DESCRIPTION OF THE TASK:
For the data below, give again exactly the lines from the one containing "10. Does another" through the one containing "the Vector read.", both ends included, and no others.
Content starts
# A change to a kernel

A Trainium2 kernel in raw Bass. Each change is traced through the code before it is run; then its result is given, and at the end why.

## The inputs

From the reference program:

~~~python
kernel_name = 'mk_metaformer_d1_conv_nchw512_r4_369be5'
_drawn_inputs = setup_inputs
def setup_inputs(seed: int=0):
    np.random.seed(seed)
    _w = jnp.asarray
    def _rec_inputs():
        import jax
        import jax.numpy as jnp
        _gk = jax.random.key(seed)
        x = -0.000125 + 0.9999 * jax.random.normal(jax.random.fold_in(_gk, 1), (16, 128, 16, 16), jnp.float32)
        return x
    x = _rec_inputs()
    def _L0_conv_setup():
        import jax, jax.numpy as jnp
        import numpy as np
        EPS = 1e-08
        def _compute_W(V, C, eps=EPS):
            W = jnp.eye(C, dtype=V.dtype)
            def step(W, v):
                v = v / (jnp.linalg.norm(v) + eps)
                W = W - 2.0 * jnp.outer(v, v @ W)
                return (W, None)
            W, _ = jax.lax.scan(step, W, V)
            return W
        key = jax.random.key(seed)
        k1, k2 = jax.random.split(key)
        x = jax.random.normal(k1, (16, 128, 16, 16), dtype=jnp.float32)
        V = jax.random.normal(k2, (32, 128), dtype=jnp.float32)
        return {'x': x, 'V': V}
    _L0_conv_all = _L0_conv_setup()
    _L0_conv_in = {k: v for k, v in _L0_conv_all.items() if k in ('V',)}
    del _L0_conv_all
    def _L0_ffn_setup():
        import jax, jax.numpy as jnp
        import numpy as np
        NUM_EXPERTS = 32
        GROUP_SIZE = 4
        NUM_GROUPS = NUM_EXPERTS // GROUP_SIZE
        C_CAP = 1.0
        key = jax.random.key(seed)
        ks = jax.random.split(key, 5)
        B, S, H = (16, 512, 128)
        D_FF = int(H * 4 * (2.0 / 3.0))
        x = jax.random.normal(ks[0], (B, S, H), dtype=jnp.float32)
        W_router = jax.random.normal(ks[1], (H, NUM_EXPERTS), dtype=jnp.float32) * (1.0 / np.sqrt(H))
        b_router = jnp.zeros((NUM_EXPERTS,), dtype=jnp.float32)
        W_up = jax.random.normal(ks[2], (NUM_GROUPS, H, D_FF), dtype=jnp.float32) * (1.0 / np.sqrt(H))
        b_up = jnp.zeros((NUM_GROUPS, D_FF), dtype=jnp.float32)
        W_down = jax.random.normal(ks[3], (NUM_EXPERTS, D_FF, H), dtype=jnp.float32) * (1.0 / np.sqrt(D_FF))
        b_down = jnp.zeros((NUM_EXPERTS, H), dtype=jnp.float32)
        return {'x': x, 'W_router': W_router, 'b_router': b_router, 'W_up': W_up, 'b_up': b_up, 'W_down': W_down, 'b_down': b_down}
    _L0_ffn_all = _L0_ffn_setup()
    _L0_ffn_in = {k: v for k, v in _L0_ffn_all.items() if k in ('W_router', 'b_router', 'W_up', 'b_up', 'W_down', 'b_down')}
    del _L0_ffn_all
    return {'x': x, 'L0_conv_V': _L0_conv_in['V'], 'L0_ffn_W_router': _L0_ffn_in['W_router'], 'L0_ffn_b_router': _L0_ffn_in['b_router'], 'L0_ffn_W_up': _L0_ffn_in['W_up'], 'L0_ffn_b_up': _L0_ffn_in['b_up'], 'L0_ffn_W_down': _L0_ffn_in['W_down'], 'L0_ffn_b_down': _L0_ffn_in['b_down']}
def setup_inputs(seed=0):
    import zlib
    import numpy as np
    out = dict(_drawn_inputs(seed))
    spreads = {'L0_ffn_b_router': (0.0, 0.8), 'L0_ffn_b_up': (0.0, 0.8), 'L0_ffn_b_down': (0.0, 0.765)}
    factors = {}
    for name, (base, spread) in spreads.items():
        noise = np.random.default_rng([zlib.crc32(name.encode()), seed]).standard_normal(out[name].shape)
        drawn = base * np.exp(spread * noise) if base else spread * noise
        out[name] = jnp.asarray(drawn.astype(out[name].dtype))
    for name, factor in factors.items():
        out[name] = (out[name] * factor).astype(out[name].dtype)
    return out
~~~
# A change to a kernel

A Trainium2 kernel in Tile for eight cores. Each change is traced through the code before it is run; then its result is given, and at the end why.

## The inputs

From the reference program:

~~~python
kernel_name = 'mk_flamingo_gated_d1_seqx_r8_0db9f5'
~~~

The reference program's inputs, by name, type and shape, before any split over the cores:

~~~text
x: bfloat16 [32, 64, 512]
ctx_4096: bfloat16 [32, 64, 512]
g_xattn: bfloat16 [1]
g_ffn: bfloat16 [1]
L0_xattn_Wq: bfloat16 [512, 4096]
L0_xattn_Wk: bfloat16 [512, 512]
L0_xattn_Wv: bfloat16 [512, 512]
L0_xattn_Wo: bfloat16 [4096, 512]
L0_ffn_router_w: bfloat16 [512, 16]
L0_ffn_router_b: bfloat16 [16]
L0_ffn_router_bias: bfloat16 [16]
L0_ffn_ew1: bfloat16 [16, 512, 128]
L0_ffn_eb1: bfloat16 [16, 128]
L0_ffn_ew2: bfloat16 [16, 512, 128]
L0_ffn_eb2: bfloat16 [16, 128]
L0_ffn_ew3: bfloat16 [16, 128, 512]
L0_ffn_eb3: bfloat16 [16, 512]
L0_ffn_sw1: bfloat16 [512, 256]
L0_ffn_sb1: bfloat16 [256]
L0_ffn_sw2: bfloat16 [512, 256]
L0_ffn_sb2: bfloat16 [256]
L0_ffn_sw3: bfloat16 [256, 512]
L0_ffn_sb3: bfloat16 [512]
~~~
Content ends
Content starts
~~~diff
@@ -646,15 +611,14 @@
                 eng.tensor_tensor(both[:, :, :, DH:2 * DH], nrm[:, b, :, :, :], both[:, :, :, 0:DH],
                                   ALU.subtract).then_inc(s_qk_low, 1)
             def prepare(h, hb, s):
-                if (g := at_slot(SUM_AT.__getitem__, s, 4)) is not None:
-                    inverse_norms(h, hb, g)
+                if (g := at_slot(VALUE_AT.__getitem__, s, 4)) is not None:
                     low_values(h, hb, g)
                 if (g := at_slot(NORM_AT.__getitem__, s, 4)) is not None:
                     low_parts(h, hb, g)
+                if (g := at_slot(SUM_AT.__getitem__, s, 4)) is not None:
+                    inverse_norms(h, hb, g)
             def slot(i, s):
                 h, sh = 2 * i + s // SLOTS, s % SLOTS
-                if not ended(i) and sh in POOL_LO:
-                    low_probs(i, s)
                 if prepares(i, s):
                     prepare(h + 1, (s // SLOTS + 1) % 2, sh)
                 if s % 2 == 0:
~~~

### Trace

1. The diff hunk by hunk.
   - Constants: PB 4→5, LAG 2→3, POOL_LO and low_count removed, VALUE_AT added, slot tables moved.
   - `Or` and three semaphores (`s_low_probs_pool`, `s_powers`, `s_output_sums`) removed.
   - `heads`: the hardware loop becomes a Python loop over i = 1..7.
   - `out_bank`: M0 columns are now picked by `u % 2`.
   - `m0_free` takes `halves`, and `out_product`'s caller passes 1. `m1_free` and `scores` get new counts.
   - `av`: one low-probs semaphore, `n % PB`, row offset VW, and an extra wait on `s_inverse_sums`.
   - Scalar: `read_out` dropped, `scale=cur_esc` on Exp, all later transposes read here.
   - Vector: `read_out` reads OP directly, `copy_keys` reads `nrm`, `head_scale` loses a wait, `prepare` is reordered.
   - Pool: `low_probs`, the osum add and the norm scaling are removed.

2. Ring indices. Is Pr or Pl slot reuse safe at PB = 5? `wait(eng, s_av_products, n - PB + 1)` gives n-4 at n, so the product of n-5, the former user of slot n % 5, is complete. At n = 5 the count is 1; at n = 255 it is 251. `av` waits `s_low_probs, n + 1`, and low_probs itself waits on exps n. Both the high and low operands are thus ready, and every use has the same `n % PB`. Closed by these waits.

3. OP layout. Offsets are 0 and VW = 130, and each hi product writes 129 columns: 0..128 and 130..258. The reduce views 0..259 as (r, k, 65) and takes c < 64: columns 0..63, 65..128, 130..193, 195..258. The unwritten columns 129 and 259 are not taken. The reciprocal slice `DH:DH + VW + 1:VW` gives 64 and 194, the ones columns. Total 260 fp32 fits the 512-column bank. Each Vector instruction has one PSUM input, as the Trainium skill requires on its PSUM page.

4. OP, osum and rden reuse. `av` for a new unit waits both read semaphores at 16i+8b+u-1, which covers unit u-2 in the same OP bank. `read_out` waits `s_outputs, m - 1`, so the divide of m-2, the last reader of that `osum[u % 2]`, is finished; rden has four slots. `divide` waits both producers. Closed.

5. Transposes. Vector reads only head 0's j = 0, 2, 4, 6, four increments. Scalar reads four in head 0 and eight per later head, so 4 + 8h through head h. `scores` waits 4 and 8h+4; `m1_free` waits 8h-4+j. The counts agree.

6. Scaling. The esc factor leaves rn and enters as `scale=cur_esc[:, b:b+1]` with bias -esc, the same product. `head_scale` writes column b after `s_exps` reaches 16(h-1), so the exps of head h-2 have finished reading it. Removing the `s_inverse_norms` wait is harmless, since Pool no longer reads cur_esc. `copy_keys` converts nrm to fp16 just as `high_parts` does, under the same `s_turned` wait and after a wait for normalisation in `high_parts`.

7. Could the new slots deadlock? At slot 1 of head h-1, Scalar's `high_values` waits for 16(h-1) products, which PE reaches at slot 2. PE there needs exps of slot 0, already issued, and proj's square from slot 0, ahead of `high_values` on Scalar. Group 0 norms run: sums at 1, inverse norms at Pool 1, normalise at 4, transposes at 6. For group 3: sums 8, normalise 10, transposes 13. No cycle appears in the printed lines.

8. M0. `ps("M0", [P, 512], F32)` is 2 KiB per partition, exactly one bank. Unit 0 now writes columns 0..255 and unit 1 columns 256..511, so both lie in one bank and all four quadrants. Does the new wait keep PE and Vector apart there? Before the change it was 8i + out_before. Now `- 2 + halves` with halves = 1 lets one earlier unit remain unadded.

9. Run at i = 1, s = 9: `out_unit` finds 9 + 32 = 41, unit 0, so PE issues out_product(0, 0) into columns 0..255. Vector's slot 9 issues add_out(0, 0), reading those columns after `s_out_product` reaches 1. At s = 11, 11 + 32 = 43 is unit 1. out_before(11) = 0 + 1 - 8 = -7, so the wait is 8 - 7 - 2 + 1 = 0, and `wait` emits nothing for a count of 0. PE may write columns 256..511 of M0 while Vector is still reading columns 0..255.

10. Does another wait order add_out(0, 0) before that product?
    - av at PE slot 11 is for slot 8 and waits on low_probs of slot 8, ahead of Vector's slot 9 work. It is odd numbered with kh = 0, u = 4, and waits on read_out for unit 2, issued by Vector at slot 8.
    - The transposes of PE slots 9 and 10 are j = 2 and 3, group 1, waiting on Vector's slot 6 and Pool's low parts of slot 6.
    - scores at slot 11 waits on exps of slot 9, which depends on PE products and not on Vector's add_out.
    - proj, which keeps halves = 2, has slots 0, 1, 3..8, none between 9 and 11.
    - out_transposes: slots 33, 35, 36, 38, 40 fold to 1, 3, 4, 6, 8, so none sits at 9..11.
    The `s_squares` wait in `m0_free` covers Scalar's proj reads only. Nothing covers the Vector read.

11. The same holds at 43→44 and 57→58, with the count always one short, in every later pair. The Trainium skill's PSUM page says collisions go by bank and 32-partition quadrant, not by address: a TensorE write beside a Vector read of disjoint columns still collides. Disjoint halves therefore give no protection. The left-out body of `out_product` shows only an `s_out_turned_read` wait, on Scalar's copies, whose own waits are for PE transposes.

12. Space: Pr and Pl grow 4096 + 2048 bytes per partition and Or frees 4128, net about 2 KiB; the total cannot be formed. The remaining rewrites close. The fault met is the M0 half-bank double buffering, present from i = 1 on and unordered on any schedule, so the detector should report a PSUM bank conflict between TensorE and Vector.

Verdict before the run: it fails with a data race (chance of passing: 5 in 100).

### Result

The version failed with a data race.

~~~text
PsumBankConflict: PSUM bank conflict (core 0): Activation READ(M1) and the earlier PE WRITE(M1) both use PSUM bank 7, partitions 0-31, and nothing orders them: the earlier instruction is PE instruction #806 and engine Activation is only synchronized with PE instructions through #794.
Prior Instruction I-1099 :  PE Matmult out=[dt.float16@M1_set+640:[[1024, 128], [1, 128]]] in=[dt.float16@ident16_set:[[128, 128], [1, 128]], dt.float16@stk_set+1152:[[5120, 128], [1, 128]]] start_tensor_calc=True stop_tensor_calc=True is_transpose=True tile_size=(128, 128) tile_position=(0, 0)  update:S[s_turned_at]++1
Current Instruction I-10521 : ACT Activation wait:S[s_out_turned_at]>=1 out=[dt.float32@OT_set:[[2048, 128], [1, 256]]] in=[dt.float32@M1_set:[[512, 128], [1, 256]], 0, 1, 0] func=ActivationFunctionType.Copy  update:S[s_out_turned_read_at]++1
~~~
Content ends
Content starts
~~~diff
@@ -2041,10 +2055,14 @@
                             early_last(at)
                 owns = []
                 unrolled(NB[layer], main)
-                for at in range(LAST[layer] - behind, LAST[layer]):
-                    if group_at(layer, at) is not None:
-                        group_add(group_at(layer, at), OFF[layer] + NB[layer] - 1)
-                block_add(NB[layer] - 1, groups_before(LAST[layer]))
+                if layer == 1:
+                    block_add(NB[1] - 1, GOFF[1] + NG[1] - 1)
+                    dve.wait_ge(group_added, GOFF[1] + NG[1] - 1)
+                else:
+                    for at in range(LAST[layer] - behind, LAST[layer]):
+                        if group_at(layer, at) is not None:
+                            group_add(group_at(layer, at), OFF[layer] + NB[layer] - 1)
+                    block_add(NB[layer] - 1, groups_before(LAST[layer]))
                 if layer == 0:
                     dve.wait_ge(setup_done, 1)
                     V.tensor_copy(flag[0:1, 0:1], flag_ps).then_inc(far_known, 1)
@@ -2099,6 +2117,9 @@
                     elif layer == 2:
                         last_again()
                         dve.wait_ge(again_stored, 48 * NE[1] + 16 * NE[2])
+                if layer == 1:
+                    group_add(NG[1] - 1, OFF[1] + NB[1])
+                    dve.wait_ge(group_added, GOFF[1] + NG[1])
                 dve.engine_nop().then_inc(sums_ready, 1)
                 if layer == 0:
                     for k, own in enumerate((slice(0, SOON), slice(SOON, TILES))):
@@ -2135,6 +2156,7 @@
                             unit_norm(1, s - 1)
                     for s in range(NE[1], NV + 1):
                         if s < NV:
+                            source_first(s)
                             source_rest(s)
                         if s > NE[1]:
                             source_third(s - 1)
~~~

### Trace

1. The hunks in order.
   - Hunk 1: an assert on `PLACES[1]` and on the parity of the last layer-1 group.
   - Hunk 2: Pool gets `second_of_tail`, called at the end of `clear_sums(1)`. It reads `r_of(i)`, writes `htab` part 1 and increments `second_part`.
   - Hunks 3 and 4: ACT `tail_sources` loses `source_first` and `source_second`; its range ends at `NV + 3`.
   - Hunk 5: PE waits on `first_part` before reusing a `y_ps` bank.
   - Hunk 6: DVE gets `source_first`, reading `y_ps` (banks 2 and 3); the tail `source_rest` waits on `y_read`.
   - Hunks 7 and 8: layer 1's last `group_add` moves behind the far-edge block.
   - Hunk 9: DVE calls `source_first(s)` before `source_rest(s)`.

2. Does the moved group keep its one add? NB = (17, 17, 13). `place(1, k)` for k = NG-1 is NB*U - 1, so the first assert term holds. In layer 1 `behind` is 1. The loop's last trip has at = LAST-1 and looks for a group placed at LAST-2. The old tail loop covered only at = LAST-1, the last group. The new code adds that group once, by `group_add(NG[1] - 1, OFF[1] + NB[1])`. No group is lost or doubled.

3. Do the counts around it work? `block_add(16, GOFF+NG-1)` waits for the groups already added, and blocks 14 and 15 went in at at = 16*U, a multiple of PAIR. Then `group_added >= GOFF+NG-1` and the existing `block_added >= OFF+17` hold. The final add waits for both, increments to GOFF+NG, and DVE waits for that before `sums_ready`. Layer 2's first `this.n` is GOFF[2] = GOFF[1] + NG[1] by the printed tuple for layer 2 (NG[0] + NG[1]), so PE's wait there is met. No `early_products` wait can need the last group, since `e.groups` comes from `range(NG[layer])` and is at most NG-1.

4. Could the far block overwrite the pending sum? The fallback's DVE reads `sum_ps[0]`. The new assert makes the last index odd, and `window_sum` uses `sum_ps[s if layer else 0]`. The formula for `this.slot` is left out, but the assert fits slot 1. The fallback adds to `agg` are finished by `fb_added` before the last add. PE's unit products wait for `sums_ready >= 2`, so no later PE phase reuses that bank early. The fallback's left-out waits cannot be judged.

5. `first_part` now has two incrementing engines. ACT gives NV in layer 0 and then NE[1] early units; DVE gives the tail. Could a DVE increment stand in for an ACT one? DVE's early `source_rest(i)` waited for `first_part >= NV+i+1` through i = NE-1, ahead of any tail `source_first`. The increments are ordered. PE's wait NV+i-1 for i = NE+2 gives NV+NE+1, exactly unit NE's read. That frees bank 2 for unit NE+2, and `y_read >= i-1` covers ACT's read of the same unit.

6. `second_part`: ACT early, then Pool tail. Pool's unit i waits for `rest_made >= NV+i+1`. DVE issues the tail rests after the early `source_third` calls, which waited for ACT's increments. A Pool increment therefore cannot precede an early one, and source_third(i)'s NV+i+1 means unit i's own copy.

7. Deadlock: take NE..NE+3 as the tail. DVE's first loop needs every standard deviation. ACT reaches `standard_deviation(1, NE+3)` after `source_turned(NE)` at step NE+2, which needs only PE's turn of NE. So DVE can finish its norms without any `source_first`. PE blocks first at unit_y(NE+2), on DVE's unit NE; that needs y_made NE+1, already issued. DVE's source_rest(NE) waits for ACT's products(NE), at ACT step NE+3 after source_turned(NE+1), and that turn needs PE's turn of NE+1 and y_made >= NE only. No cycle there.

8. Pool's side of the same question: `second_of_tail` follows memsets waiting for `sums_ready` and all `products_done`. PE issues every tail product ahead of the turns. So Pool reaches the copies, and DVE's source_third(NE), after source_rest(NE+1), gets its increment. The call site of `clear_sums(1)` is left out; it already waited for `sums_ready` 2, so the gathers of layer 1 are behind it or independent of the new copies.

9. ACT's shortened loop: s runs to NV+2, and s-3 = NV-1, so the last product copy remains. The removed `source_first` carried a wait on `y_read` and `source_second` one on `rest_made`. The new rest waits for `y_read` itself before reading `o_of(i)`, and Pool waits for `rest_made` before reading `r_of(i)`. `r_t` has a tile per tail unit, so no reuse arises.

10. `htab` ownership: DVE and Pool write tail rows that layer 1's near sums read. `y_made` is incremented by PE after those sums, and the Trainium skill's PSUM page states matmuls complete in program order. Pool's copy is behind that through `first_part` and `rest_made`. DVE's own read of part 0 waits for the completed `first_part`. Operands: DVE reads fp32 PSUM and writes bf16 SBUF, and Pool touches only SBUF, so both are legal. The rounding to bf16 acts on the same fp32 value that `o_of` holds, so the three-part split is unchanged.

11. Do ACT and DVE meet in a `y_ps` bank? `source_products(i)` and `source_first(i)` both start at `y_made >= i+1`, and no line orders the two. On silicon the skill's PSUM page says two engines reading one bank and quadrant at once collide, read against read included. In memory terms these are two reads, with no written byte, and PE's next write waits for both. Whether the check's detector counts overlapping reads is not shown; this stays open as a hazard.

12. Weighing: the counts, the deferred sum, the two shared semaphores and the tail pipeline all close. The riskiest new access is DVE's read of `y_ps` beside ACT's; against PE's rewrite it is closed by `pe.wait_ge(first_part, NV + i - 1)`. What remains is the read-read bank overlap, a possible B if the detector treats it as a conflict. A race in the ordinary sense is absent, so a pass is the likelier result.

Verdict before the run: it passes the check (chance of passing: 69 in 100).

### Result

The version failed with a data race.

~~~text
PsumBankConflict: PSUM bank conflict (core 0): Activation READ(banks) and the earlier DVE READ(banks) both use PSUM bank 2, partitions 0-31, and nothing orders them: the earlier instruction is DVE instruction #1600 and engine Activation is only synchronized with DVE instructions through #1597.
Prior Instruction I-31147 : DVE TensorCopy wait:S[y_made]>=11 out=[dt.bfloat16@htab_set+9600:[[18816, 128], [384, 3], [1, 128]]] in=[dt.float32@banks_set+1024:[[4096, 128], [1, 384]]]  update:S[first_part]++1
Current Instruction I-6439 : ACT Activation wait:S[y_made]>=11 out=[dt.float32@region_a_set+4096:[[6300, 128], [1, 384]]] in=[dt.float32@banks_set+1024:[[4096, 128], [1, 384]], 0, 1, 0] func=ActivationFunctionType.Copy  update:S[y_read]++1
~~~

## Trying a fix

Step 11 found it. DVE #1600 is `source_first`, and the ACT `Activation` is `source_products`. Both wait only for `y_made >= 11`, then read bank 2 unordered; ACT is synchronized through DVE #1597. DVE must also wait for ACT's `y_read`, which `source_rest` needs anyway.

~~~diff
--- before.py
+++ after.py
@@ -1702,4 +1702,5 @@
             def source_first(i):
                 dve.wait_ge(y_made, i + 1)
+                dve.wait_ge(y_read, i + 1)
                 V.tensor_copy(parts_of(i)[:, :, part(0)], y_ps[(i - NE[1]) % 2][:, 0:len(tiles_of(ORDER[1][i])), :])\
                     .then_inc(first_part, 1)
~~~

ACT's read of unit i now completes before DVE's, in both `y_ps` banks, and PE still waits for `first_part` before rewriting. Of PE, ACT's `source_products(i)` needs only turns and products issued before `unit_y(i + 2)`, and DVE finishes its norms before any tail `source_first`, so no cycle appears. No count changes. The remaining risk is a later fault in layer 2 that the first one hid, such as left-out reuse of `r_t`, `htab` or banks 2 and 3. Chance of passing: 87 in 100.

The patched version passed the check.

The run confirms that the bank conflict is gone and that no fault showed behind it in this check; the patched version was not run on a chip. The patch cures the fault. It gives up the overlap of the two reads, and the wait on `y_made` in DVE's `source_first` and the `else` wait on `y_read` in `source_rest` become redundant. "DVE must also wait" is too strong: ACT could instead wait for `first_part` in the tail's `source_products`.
Content ends
SOLUTION BELOW:
10. Does another wait order add_out(0, 0) before that product?
    - av at PE slot 11 is for slot 8 and waits on low_probs of slot 8, ahead of Vector's slot 9 work. It is odd numbered with kh = 0, u = 4, and waits on read_out for unit 2, issued by Vector at slot 8.
    - The transposes of PE slots 9 and 10 are j = 2 and 3, group 1, waiting on Vector's slot 6 and Pool's low parts of slot 6.
    - scores at slot 11 waits on exps of slot 9, which depends on PE products and not on Vector's add_out.
    - proj, which keeps halves = 2, has slots 0, 1, 3..8, none between 9 and 11.
    - out_transposes: slots 33, 35, 36, 38, 40 fold to 1, 3, 4, 6, 8, so none sits at 9..11.
    The `s_squares` wait in `m0_free` covers Scalar's proj reads only. Nothing covers the Vector read.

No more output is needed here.